If the syntax is correct, we can make sure print-num always have a child on its left.
void traverse(struct Node* root) {
...
if(root->type=="pn") /* print-num */ {
printf("%d\n", root->left->value);
}
...
}
And we just need to print root->left->value.
use some "train-like" structure to handle operators with variable number of operands
add
: '(' ADD adds ')' {
$$=$3;
}
adds
: exp adds {
$$=createNode($1, $2, "add");
}
| exp {
$$=$1;
}
By using value*(-1)+1 to implement the not operator.
void traverse(struct Node* root) {
...
if(root->type=="not") {
root->value=root->left->value*(-1)+1;
}
...
}
Just like other operators with only one operand, we place the value to be "not"-ed on the left of the not_node.
Because I did some strange thing on equ_node, it has to be check separately (type equ and neg).

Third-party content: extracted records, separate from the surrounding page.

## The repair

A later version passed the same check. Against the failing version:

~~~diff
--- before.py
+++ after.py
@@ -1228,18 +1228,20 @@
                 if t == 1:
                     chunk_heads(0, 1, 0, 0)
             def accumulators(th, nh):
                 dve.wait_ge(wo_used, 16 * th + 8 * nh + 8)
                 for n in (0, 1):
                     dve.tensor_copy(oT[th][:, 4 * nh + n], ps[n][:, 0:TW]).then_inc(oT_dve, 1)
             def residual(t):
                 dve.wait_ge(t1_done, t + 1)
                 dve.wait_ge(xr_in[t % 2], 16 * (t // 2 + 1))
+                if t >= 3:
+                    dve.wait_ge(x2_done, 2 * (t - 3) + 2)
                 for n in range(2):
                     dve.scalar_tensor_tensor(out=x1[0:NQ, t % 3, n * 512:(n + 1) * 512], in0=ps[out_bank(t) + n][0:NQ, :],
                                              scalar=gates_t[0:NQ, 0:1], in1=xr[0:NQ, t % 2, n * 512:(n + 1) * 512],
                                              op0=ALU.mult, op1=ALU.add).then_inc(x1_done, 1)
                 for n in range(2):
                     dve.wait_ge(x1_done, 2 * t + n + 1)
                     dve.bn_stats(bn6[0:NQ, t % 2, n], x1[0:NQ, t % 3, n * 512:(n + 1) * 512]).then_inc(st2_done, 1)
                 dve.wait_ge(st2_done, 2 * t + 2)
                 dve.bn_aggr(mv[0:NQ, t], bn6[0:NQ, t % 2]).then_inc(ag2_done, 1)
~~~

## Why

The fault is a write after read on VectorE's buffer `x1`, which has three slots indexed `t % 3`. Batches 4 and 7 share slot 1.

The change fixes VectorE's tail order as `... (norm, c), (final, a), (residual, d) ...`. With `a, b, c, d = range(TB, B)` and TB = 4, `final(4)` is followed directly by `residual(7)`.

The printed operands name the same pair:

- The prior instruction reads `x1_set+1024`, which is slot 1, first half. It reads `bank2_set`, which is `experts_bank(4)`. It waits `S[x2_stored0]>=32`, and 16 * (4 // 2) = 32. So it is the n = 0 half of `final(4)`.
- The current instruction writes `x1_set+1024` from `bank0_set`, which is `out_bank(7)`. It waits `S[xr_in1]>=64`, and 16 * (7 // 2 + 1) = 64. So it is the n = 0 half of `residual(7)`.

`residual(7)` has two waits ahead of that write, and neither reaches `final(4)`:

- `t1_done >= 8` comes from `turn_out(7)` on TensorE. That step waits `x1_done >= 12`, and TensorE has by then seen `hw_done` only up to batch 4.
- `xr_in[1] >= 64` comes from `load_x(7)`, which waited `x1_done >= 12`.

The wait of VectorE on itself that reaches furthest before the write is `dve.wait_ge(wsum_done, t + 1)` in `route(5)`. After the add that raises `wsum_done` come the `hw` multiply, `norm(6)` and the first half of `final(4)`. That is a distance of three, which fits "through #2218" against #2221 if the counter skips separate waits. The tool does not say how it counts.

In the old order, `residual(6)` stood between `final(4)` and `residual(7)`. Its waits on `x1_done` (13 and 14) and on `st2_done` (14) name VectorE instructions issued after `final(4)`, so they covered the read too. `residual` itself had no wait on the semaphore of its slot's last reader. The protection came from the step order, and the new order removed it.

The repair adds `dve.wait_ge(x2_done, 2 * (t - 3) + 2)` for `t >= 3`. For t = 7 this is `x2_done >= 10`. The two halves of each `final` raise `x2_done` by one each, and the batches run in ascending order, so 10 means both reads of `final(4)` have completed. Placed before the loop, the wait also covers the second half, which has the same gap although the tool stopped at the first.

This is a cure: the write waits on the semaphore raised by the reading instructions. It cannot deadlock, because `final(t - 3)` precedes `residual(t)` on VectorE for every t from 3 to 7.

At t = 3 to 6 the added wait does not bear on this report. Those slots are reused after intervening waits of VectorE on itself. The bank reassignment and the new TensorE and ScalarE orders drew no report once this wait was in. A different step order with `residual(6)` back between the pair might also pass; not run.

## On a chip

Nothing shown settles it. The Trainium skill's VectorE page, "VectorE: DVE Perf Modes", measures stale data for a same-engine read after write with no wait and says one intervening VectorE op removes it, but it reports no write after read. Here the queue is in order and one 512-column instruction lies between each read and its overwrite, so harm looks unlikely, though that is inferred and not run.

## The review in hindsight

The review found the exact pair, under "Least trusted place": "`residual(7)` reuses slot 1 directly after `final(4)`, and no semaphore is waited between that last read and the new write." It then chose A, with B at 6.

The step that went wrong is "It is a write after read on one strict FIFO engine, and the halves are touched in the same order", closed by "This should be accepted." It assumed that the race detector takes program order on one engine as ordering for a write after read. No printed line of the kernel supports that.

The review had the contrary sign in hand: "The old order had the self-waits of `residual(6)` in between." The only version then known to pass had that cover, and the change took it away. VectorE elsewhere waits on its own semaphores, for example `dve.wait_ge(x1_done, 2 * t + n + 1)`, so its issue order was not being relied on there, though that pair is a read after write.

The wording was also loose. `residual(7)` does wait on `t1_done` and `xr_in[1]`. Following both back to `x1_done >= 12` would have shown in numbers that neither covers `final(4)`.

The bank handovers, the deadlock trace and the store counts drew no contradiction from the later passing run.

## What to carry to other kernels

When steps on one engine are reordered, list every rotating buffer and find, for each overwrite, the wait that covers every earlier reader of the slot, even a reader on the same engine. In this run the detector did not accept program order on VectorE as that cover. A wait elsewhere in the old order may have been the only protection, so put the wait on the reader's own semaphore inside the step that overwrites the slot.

void traverse(struct Node* root) {
...
if(root->type=="pb") {
if(root->left->type=="neg") {
printf("#f\n");
} else if(root->left->type=="equ") {
printf("#t\n");
} else if(root->left->value==0) {
printf("#f\n");
} else printf("#t\n");
}
...
}
middle pointer
if_exp
: '(' IF test_exp then_exp else_exp ')' {
$$ = createNode($4, $5, "if");
$$->middle = $3;
}
You can place any part (test, then, else) on the middle pointer, and later during traversal, simply traverse the middle node independently.
void traverse(struct Node* root) {
...
if(root->type=="if") {
traverse(root->middle);
if(root->middle->value==1){ //if node getting "then" value
root->value = root->left->value;
} else { //if node getting "else" value
root->value = root->right->value;
}
}
...
}
This map is <char* => Node*>. When accessing values only, you can use get.
Since C does not have a map-like data structure, I writes a simple working map with struct and some functions.
struct Map{
char* key[MAX_MAP_SIZE];
struct Node *nodes[MAX_MAP_SIZE];
int length;
};
/* map functions */
void add(struct Map*, char*, int);
void addNode(struct Map*, char*, struct Node*);
int get(struct Map*, char*);
struct Node* getNode(struct Map*, char*);
void printMap(struct Map*, char*);
void freeMap(struct Map*);
/* map stack functions */
void push(struct Map*);
struct Map* pop();
/* stack of map */
struct Map* stack[MAX_STACK_SIZE];
The stack is an array of struct Map*.
The maps stored on the stack can be used to store local variables within a function. When the function terminates, its corresponding map is popped off the stack.
This approach allows variable access to be handled as follows:
- Check whether the stack contains any elements to determine if the program is currently within a function.
- If the variable is not found in the map on the stack-top, the global map is checked to determine if the variable is a global variable.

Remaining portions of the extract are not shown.